I have not read everyone else's input, but I have a simple explanation. In the quote

however, if there is no explicit call to the destructor or if a delete-expression is not used to release the storage, the destructor shall not be implicitly called and any program that depends on the side effects produced by the destructor has undefined behavior.

The meaning is very different depending on how you parse it. This meaning is what I hear people talking about.

however, { if there is no explicit call to the destructor or if a delete-expression is not used to release the storage }, the destructor shall not be implicitly called and any program that depends on the side effects produced by the destructor has undefined behavior.

But I think this meaning makes more sense

however, if there is no explicit call to the destructor or { if a delete-expression is not used to release the storage, the destructor shall not be implicitly called and any program that depends on the side effects produced by the destructor has undefined behavior } .

which basically says C++ does not have a garbage collector and if you assume it does have GC your program will not work as you expect.

Answer 11

The standard is required to speak in such terms as observable behavior and side effects because, although many people often forget this, c++ is not just used for PC software.

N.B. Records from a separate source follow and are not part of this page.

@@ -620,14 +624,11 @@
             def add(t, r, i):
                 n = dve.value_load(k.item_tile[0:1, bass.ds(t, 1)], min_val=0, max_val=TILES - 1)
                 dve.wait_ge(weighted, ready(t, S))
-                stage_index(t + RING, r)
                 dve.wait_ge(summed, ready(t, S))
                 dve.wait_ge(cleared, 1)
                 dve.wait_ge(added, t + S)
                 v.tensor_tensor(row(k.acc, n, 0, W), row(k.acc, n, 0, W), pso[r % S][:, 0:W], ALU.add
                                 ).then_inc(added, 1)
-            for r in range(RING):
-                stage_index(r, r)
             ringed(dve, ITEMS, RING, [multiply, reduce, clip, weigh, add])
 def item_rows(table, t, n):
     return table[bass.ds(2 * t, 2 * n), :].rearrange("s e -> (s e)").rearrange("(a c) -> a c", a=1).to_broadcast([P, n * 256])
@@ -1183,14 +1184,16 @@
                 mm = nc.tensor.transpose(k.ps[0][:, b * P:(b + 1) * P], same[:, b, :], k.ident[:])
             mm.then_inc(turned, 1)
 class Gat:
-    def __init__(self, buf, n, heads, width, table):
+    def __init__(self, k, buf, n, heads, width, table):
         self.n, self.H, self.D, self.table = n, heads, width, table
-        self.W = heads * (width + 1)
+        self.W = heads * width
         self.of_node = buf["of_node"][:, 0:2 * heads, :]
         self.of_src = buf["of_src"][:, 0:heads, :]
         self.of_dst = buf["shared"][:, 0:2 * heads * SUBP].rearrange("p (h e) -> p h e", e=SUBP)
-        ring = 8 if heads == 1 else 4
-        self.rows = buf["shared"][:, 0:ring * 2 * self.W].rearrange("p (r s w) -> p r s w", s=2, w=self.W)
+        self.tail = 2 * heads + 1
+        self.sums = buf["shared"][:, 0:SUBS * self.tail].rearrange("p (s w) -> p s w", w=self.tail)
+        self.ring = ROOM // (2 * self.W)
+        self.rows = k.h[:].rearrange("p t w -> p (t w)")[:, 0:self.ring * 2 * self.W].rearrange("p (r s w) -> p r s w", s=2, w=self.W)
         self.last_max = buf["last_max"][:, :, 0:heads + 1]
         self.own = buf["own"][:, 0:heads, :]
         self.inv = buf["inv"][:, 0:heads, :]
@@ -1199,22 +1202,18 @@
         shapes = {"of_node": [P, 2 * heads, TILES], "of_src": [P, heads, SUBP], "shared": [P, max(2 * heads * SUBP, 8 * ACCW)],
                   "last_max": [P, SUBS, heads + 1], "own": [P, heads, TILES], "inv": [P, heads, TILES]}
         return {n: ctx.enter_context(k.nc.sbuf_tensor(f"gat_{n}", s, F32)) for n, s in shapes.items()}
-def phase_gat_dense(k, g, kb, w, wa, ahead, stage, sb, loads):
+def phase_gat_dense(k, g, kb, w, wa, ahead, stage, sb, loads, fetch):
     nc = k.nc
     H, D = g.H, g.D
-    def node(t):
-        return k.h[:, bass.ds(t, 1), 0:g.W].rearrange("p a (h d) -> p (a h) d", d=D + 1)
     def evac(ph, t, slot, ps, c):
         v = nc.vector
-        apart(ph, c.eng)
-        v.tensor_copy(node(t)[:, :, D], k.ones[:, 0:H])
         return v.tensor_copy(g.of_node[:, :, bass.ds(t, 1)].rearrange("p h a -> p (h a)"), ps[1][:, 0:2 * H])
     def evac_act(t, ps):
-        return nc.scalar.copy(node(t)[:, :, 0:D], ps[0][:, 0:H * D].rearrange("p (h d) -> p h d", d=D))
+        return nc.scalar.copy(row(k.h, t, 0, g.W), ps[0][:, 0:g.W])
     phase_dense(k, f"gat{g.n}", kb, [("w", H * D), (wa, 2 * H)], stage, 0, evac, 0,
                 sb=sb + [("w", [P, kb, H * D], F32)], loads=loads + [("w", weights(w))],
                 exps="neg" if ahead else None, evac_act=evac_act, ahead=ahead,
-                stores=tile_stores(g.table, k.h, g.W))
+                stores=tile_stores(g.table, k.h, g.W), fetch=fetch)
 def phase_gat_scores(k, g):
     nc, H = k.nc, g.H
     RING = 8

Consider the example in your comment to Gene's answer:

class S { 
    unsigned char x; 
    public: ~S() { 
        ++x; 
    } 
};

the destructor here is clearly modifying an object -- hence that's a "side effect" with the given definition -- yet I'm pretty sure no program could "depend" on this side effect in any reasonable sense of the term. What am I missing?

you are missing the embedded world for example. Consider a bare metal c++ program running on a small processor with special function register access to a uart:

new (address_of_uart_tx_special_function_register) S;

here calling the destructor clearly has observable side effects. If we don't call it, the UART transmits one byte less.

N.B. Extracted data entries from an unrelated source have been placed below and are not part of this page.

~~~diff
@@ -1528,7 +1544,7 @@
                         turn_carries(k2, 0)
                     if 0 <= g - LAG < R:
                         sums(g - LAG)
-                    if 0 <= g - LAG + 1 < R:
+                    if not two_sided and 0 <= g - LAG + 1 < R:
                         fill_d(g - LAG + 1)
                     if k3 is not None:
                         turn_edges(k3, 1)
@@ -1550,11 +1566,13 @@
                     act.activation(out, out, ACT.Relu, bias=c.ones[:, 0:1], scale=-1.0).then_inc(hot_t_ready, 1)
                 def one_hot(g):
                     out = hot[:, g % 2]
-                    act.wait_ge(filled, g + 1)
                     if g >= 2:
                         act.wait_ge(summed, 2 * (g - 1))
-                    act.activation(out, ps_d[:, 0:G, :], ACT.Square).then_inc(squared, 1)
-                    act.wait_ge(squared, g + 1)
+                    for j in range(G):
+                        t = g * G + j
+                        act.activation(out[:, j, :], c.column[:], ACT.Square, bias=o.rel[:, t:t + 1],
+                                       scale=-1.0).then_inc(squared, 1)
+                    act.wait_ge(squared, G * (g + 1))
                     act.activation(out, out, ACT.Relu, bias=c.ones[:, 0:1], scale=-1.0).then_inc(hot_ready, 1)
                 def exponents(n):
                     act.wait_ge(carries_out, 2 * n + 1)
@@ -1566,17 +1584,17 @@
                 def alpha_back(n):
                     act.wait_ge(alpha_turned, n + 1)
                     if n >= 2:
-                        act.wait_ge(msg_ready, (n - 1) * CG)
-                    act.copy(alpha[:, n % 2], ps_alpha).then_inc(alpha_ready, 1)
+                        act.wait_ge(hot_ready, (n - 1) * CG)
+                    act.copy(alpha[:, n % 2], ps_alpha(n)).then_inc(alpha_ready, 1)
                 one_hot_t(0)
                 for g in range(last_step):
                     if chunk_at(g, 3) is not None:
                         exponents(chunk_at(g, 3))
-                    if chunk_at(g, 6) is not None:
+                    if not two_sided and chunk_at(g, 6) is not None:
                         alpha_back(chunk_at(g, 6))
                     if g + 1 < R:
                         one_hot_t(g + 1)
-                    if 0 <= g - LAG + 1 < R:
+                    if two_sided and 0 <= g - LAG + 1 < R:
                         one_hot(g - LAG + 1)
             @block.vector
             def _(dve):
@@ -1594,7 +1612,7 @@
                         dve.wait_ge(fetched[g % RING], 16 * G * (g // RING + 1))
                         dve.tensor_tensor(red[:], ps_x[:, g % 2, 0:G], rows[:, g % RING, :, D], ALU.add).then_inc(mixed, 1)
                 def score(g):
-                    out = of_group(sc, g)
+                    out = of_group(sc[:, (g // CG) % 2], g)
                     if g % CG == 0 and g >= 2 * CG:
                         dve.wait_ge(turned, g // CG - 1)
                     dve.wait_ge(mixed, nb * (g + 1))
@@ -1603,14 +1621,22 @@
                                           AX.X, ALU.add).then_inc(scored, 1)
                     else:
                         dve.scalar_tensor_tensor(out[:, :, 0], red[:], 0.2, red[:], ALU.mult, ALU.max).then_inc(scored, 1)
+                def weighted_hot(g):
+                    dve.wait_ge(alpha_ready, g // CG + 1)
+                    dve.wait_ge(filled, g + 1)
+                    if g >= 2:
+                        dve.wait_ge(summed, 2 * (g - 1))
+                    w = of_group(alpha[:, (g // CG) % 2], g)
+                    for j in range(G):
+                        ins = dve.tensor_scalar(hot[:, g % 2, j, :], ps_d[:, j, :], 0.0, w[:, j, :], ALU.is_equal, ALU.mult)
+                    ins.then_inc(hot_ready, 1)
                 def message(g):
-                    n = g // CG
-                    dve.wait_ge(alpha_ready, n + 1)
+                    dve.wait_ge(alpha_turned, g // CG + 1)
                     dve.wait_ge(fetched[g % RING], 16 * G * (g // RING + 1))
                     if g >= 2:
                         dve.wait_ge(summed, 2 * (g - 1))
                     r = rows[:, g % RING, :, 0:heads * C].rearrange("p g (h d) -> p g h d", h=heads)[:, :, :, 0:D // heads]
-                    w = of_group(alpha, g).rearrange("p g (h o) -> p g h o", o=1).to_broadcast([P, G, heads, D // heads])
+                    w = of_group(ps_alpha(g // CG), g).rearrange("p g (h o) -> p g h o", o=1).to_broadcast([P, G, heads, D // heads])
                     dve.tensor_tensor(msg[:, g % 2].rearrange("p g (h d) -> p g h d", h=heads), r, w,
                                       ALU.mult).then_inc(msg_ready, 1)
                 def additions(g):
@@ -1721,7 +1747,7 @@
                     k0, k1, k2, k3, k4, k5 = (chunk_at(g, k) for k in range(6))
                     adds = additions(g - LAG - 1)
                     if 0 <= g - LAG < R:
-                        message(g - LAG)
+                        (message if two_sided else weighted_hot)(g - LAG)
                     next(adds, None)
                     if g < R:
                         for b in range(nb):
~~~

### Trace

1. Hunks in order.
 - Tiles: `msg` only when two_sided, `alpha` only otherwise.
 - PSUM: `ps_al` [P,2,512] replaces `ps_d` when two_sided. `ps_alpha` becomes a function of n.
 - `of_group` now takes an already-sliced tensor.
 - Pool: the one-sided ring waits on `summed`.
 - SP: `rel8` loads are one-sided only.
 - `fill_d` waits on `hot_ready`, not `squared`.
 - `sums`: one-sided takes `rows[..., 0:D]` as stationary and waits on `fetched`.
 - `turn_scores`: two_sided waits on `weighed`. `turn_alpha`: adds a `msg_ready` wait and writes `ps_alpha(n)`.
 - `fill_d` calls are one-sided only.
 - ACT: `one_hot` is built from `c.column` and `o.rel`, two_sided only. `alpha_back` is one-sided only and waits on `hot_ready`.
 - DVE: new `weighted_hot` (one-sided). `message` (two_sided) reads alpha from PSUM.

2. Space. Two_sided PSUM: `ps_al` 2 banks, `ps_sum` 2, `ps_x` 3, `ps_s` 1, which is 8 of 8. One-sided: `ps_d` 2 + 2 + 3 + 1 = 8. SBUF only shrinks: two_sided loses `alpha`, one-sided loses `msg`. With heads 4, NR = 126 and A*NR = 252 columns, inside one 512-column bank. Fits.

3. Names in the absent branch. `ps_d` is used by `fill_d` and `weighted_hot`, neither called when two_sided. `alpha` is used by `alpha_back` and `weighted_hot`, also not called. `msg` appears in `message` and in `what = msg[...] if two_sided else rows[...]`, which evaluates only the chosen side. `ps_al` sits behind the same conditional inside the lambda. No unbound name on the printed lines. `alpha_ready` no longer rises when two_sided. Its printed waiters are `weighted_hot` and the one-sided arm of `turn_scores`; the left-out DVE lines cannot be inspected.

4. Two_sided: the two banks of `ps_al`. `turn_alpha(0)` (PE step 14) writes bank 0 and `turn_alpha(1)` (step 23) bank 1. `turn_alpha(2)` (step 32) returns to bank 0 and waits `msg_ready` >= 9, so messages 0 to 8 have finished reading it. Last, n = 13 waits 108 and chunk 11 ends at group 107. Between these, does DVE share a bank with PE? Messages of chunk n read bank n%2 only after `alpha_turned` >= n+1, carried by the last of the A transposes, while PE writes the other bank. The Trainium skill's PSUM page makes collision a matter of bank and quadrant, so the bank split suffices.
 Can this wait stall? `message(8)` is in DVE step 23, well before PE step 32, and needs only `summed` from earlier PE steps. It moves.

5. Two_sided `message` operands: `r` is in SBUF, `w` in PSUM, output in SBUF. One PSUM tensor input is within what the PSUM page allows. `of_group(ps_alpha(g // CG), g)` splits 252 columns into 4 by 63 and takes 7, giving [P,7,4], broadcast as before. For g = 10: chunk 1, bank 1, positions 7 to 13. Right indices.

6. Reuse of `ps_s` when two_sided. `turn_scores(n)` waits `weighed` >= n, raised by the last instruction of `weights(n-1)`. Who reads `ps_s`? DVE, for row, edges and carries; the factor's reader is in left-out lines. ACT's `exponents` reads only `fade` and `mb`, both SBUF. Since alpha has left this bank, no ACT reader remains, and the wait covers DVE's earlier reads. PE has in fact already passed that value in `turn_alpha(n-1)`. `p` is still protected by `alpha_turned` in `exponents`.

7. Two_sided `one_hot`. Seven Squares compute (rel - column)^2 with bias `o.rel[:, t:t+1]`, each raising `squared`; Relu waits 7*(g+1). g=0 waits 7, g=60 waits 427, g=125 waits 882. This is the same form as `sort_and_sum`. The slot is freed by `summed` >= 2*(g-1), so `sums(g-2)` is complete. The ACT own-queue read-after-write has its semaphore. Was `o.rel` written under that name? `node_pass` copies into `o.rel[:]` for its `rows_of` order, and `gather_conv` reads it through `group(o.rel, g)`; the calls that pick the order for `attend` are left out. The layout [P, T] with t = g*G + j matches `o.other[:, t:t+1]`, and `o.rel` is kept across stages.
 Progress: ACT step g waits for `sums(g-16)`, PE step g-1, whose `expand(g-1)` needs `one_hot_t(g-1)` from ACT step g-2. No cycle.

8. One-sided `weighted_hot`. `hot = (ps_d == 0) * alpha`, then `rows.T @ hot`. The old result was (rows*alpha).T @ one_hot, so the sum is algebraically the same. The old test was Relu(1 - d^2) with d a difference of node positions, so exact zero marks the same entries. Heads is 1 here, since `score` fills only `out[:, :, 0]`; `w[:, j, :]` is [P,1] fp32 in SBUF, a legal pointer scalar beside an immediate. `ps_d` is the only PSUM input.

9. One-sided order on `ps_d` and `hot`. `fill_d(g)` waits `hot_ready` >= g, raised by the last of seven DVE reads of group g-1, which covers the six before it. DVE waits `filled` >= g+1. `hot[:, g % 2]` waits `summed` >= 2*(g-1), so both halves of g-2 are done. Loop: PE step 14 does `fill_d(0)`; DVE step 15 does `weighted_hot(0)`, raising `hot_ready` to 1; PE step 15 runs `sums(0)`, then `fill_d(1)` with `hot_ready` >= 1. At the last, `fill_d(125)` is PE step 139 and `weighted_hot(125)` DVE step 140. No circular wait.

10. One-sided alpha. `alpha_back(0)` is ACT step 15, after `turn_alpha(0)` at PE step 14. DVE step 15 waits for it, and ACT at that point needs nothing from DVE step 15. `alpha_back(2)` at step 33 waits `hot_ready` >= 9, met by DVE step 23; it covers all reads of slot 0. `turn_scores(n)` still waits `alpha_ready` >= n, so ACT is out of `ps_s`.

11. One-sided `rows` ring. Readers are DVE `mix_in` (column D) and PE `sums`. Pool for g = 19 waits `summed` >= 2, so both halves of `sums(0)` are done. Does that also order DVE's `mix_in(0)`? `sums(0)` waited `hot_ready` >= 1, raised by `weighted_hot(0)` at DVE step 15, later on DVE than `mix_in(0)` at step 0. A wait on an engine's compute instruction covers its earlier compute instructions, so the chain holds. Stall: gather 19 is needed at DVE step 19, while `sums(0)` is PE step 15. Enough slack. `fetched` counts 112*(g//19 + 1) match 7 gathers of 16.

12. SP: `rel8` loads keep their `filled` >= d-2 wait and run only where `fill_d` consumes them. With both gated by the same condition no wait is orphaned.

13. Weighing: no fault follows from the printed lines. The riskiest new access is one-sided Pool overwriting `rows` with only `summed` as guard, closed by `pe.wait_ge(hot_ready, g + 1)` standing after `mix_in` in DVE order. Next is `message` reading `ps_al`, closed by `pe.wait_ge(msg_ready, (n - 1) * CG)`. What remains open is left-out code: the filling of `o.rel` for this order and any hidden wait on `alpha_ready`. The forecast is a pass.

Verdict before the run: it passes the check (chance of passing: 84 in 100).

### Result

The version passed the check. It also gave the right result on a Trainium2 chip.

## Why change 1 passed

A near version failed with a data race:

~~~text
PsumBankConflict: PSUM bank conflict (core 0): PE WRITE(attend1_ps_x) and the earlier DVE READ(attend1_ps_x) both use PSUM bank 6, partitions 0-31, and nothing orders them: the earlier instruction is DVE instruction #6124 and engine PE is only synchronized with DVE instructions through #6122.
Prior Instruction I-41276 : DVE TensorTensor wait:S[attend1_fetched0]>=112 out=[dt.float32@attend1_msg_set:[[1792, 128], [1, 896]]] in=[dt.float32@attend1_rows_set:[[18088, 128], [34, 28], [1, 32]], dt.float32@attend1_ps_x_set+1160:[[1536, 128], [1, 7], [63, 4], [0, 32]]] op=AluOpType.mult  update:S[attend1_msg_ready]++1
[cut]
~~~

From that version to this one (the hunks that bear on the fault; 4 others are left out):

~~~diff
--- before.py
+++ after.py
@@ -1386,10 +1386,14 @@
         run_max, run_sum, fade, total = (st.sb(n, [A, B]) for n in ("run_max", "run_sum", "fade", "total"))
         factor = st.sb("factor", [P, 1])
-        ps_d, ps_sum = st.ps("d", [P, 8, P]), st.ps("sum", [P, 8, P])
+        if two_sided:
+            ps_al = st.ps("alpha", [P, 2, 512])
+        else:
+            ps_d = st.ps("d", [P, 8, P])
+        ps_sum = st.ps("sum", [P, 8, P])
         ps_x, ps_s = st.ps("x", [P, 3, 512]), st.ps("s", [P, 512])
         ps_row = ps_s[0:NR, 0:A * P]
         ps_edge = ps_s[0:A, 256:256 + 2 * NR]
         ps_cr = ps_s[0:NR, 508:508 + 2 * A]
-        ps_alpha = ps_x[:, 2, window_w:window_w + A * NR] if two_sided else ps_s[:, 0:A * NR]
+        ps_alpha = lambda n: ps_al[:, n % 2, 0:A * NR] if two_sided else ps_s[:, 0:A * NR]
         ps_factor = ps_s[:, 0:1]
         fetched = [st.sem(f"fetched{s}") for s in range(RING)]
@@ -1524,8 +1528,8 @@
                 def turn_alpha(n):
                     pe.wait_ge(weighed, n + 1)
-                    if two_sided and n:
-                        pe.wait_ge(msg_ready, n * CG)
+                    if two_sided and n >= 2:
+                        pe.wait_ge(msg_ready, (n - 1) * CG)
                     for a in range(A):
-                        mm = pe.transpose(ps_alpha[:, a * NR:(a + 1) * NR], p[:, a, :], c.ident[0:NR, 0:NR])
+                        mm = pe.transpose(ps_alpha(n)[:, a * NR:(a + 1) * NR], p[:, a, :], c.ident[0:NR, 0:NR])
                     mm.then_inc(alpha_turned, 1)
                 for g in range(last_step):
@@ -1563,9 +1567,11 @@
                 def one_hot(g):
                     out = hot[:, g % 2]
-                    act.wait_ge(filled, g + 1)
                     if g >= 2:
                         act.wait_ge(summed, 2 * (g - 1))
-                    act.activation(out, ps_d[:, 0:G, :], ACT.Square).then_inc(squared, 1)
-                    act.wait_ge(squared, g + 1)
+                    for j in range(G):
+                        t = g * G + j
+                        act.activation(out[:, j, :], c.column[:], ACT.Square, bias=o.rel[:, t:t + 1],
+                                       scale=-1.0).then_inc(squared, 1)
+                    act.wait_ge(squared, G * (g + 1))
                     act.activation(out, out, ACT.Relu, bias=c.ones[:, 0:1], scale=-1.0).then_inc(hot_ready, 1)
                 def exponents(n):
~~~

Therefore whether side effects are observable also depends on what the hardware is doing with the writes to certain memory locations.

It may also be noteworthy that even if the body of a destructor is empty it could still have side effects if any of the classes member variables have destructors with side effects.

I don't see anything forbidding the compiler from doing other bookkeeping (maybe with regard to exceptions and stack unwinding). Even if no compiler currently does and no compiler ever will from a language lawyer point of view you still have to consider it UB unless you know that the compiler doesn't create side effects.

Answer 12

Say you have a class that acquires a lock in its constructor and then releases the lock in its destructor. Releasing the lock is a side affect of calling the destructor.

Now, it's your job to ensure that the destructor is called. Typically this is done by calling delete, but you can also call it directly, and this is usually done if you've allocated an object using placement new.

In your example you've allocate 2 MakeRandom instances, but only called the destructor on one of them. If it were were managing some resource (like a file ) then you'd have a resource leak.

So, to answer your question, yes, forgetting to call a destructor is different to forgetting to call an ordinary function. A destructor is the inverse of the constructor. You're required to call the constructor, and so you're required to call the destructor in order to "unwind" anything done by the destructor. This isn't the case with an "ordinary" function.

Answer 13

It basically means that when you define your own destructor for a class, it is no longer called automatically upon leaving scope. The object will still be out of scope if you try to use it, but the memory will still be used up in the stack and anything in your non-default destructor will not happen. If you want the count of objects to decrease whenever you call your destructor, for example, it will not happen.